Now, I’m about to start using the term “dimension” in a way that’s a bit different than usual, so I want to be especially careful. Recall that a vector is defined by a list of numbers of some specified length. The set of all possible vectors of a given length define a vector space whose dimension is the length that we chose. But we’re going to say that every vector, no matter its length, is a one-dimensional tensor. So a one-dimensional tensor can define a vector space of any dimension you want. The one-dimensional part refers to the fact that we write the values of the vector along a one-dimensional line.
A matrix, on the other hand, is a grid of numbers with a certain number of rows and a certain number of columns. The set of all matrices of a given size also defines a vector space, whose dimension is the number of rows times the number of columns. But we’ll still say that a matrix is a two-dimensional tensor. (One dimension is rows. The other is columns.) So, as promised, we have two different meanings of the word “dimension” – one for the dimension of the space defined a vector or a matrix, one for the way in which the values are arranged when they’re written down.
Similarly, the rectangular box of values defined by the three rectangular layers of our RGB image defines a three-dimensional tensor, since we think of the values as being arranged into a three-dimensional shape. The space of all possible images defines a vector space whose dimension is much larger (three times the number of pixels to be precise), but it’s still a three-dimensional tensor.

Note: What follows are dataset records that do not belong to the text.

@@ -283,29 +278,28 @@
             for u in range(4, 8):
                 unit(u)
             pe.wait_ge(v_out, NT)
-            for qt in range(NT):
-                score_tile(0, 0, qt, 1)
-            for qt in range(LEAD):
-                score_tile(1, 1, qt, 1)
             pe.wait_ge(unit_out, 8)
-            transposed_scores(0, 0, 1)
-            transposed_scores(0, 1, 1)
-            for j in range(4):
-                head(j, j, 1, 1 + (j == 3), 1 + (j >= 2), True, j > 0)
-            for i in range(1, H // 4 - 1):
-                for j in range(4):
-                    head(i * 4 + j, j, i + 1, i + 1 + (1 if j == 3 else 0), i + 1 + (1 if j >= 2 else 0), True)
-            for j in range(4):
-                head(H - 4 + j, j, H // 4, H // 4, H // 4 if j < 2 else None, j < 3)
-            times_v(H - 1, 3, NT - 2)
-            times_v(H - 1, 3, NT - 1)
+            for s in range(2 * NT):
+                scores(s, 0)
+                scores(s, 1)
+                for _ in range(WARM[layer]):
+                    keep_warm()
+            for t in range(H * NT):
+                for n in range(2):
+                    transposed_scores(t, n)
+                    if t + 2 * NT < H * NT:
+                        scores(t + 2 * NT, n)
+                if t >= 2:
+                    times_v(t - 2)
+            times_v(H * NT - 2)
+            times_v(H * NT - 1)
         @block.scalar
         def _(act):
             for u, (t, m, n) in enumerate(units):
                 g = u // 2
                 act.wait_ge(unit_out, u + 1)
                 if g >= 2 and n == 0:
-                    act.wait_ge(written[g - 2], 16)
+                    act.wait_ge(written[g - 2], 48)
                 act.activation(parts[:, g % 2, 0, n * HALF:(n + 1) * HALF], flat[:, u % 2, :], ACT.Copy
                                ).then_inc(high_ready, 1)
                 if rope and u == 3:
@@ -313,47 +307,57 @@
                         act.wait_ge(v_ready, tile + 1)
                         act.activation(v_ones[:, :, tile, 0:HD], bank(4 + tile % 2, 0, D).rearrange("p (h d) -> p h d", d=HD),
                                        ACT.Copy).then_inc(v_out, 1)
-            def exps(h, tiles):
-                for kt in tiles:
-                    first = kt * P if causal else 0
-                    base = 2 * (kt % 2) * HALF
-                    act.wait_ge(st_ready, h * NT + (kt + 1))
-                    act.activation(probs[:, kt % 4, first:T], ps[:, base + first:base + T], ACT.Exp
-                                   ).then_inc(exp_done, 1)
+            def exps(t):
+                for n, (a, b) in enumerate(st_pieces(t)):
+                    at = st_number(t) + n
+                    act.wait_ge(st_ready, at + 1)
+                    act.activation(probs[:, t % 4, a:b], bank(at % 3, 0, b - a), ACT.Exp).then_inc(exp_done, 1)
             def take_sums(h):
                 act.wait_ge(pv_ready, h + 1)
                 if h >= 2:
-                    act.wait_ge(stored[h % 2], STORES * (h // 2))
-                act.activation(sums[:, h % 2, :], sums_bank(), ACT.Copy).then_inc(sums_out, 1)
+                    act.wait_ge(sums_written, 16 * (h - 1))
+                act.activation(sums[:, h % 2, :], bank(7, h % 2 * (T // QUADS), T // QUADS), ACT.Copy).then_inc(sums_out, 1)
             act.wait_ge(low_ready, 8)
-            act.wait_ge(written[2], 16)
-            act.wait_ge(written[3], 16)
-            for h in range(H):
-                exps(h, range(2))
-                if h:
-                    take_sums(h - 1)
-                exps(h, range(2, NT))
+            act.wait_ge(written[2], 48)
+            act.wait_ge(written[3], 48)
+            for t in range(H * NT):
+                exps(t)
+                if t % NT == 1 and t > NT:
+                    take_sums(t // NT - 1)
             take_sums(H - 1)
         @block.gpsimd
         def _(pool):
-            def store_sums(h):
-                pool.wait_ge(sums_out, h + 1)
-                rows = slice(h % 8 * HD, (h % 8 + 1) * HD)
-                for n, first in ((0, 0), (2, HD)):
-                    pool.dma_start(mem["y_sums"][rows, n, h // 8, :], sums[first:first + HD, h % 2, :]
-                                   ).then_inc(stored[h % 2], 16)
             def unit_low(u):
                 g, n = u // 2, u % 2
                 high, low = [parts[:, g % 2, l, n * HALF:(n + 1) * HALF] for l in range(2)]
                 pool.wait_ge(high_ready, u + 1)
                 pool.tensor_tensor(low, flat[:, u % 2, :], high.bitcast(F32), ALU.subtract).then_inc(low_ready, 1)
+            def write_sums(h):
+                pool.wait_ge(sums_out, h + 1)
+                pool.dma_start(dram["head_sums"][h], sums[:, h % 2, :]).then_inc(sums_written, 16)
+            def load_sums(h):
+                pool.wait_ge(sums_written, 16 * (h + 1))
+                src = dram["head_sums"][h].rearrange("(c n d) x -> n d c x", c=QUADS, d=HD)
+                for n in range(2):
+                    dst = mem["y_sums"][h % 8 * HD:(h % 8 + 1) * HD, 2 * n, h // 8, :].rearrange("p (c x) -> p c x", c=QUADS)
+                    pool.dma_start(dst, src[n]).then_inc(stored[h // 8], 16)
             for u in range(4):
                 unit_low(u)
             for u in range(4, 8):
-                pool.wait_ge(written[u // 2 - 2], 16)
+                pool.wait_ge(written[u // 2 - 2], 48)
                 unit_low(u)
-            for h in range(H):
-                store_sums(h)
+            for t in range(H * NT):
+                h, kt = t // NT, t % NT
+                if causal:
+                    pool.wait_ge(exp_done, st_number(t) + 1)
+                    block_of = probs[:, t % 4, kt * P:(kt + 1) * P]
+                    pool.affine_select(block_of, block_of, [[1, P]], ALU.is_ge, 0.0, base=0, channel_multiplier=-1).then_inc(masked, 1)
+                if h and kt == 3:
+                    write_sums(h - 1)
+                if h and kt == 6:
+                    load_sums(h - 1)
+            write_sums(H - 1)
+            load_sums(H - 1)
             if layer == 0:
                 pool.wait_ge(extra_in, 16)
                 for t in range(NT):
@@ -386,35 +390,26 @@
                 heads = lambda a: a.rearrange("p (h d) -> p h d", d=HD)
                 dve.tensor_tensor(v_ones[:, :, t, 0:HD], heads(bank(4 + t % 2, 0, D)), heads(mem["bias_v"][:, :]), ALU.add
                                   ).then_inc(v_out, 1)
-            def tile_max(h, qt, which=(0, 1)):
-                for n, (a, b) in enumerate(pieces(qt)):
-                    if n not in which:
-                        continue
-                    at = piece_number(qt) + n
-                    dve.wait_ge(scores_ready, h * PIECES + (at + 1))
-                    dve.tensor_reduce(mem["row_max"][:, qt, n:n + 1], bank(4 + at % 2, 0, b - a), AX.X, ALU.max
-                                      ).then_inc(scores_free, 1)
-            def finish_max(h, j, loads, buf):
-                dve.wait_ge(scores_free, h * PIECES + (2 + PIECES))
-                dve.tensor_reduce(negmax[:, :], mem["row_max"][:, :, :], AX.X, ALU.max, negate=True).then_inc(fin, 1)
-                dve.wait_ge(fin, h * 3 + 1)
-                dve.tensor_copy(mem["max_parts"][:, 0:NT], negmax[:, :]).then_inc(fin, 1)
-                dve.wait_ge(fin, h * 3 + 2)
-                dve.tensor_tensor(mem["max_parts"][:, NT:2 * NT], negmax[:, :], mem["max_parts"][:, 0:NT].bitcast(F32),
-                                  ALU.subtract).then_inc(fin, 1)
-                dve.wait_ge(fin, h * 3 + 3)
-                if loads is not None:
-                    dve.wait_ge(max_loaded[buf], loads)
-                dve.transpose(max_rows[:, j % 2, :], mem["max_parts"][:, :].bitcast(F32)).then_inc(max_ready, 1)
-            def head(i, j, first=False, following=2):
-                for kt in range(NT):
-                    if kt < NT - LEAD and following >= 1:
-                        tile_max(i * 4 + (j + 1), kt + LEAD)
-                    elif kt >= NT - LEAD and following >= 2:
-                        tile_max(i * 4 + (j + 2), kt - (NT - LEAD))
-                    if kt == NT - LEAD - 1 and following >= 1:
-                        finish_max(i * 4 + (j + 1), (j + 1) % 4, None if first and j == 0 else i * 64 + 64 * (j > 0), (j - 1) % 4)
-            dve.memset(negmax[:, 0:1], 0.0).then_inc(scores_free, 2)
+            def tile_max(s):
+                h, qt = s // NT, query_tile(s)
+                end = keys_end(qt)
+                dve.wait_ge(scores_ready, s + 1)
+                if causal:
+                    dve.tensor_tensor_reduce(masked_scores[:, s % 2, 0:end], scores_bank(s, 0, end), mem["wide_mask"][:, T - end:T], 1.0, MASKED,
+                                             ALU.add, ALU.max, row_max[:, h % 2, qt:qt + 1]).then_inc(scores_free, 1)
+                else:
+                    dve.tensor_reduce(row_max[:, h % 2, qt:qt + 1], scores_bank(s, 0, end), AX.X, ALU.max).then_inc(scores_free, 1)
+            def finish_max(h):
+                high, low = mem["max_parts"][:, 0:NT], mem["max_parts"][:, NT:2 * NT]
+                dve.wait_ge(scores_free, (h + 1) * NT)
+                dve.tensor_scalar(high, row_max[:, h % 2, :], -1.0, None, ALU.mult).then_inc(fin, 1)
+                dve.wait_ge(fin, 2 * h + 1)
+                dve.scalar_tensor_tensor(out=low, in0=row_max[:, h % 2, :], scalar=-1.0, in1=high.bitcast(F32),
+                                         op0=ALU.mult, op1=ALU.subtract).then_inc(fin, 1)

To be even more precise about this, each of the features that make up a vector can be specified by a single index i. Each “feature” in a matrix is specified by two indices, i and j. Each feature in the rectangular box for the RGB image is specified by three coordinates i, j, k. These are one-, two- and three-dimensional tensors, respectively. But there’s no reason to stop there. For example, if we want to keep track of the connections/weights between two layers we’ll need to index them by the both indices for the layer where they start and the indices for the layer where they end. For example, the weight from neuron i, j, k of one layer to neuron x, y, z of the next layer is defined by the indices i, j, k, x, y, z. This is a six-dimensional tensor.
TensorFlow is designed to handle tensors of any dimension, and the operators that can be used to combine them. This, combined with the abstract and general nature of its approach to defining computation graphs makes it an extremely powerful and flexible platform for building machine learning models.